To make sure your setup (and more importantly the detection configuration sent to Google), we recommend to detect the encoding and automatically configure our plugin, using the following plugin we posted before, as demonstrated in our demo:

If the performance of Google Speech-to-Text platform is not sufficient for your use-case, one solution would be to test with another provider, such as AWS Transcribe.

Thanks for the quick reply.

I have noted what you said that it accepts wav. and that mp3 is in beta but it is strange that every single wav. file I uploaded ( seven to ten files) all were rejected whereas 2x mp3 files as I said were accepted and gave results whereas the other five were not rejected with a message, but simply gave no results.

So this means I have been unlucky in that every single one of the wav. files had the wrong encoding? How will your audio analyzer resolve this?

More specifically:

Speech-to-Text supports WAV files with LINEAR16 or MULAW encoded audio.

The Audio Analyzer parses the audio file, detect its encoding, sampling rate, channels and pass the relevant configuration to our plugin, increasing the chances of accurate transcription.

Please note that it does not make the input file compatible, it makes sure that the Google Speech-to-Text transcribing configuration is aligned with the file encoding characteristics, deferring to Google Speech-to-Text engine the processing.

  1. Can you please guide me to a resource where I can find various audio file samples that are wav. with LINEAR16 or MULAW encoded audio and are also shorter than one minute as I am testing synchronous for now and want to test with more than just the one file from your demo.

  2. So I should actually tell my users that we in fact do not offer speech to text, but only wav. to text, and not all wav, but only wav. with specific encoding?

We unfortunately do not maintain test files samples repository, the best would be to either search the web for such, or encode directly the files for your test needs.

The supported encodings (8 encodings + 1 in Beta at the moment) by Google Speech-to-Text are as follow:

We are able to support MP3 if needed be:

Finally:

I do not want to change the service, I want to figure out how to get this plugin to work properly. I refuse to believe that Google speech to text, the most popular speech to text API is rejecting every single audio file I am inputting into it. How are people using this API in apps if 90% of audio files do not work. I just spent the last 20 minutes copying over 10 random mp3 and wav. urls from this website: Free audio samples, drum loops & kits, vocals, royalty free music into the app and exactly zero of them gave a result. The only time I saw this plugin work is with 2 MP3 (not wav) files which I put in, and on your demo.
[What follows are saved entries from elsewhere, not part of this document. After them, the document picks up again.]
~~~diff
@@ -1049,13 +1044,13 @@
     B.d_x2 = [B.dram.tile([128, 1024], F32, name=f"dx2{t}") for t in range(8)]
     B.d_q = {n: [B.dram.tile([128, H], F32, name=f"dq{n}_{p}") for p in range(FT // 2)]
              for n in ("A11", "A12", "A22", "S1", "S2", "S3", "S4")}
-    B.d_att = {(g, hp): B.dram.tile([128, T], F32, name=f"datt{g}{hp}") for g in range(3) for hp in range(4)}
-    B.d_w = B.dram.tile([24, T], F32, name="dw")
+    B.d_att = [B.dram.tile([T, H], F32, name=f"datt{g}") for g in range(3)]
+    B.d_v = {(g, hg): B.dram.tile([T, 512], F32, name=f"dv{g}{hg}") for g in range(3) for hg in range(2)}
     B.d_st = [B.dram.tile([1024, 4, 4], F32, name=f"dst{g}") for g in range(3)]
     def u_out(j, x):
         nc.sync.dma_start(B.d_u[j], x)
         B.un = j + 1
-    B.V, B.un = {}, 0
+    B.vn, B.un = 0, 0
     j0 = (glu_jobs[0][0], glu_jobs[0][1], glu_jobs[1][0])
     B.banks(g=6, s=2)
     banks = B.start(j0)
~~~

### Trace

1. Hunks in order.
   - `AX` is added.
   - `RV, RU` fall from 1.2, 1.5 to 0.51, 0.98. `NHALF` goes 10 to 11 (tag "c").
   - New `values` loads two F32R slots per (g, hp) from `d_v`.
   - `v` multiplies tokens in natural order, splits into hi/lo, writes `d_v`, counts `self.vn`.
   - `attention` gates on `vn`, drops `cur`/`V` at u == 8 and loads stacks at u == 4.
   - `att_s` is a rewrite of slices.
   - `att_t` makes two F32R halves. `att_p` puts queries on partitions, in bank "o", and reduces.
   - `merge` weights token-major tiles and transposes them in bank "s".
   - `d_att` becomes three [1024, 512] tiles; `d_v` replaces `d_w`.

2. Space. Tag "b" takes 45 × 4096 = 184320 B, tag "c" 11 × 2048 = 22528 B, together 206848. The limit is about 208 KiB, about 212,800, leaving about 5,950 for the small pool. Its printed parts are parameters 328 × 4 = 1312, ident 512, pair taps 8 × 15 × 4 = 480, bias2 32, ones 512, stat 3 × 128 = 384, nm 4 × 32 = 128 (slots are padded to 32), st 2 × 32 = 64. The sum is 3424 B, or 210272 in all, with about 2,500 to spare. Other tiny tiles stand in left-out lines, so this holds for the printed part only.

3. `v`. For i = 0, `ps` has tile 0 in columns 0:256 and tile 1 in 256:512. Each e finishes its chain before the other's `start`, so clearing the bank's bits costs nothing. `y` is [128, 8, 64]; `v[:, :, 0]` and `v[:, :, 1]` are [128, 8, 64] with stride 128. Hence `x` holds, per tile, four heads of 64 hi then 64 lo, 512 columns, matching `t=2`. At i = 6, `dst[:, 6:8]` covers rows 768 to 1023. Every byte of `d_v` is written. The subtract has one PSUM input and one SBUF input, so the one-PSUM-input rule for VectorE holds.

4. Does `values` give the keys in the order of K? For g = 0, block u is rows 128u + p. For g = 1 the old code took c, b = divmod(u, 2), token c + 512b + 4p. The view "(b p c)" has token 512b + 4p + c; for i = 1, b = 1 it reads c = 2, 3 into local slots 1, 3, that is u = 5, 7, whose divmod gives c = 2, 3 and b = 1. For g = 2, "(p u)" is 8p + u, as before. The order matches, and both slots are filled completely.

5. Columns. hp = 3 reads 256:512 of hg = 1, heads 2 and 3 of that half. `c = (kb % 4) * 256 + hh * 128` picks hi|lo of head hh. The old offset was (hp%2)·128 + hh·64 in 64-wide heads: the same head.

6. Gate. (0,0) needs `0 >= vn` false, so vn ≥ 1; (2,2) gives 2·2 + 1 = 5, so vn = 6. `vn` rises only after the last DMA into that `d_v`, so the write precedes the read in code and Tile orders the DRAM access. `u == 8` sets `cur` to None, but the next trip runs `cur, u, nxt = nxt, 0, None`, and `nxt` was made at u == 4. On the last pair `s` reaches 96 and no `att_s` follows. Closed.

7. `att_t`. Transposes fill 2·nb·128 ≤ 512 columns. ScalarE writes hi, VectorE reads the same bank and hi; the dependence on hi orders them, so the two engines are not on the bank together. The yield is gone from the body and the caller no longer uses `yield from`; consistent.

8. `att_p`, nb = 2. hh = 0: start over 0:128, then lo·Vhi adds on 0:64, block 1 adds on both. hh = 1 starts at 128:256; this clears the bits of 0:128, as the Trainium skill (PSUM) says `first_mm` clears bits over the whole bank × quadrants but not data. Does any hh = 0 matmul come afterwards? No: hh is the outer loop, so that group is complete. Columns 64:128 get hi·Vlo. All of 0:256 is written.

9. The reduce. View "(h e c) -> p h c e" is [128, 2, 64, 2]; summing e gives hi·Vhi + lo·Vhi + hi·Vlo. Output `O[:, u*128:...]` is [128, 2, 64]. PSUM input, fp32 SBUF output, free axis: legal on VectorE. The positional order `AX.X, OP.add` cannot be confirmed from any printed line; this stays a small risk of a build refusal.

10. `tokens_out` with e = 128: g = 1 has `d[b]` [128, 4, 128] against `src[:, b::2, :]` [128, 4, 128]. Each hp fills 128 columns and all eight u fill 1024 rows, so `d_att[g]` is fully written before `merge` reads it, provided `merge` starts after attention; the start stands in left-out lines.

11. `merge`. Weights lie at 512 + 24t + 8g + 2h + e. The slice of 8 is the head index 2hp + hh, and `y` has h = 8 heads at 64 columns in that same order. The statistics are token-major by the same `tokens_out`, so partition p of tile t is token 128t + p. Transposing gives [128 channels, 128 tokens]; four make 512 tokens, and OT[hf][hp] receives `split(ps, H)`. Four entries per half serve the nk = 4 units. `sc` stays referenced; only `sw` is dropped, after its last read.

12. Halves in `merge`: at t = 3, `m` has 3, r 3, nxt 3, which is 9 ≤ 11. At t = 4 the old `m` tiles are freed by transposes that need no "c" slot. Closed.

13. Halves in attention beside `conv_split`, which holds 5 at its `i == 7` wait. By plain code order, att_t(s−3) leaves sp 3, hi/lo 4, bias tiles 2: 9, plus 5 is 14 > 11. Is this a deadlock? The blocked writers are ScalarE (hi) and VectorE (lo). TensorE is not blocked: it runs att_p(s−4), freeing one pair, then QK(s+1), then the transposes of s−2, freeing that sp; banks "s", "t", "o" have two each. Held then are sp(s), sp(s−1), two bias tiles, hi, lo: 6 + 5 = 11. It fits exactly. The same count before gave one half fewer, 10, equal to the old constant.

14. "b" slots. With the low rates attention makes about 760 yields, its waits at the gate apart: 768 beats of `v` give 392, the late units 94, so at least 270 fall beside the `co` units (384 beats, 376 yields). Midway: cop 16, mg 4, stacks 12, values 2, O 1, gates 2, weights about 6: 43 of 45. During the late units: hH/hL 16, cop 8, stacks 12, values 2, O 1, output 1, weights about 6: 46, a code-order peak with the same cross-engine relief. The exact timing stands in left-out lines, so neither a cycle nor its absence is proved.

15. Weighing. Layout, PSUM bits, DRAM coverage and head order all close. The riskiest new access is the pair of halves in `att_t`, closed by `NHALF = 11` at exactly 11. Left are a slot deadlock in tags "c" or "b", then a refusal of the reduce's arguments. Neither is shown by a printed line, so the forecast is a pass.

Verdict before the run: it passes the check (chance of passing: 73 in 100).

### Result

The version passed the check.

We are able to support MP3 if needed be:

It already transcribed 2 mp3 files as I mentioned. So what does the customization do that does not already exist?

What I would like to know is this: What automated solutions do companies and users who use this API utilize, to make it usable for their users? The average website user knows nothing about audio encoding formats.

The instructions to set up the plugin are included in the instructions that you can find on the plugin page, you will find also the link to the editor of the demo.
The input audio files must satisfy the supported encodings:

We are providing this plugin to automatically detect and configure the required inputs for our plugin, and therefore Google Speech-to-Text, so the users would not have to know the details of the audio file.

Here is a WAV sample file used with the plugin.

The customisation consists of routing the requests to the v1p1beta1 version of Google Speech-to-Text APIs and adapt the input parameters as per the v1p1beta1 API specifications.

Ok, I will buy your audio file analyzer later this evening and continue testing thereafter. I would also like the MP3 add-on yes.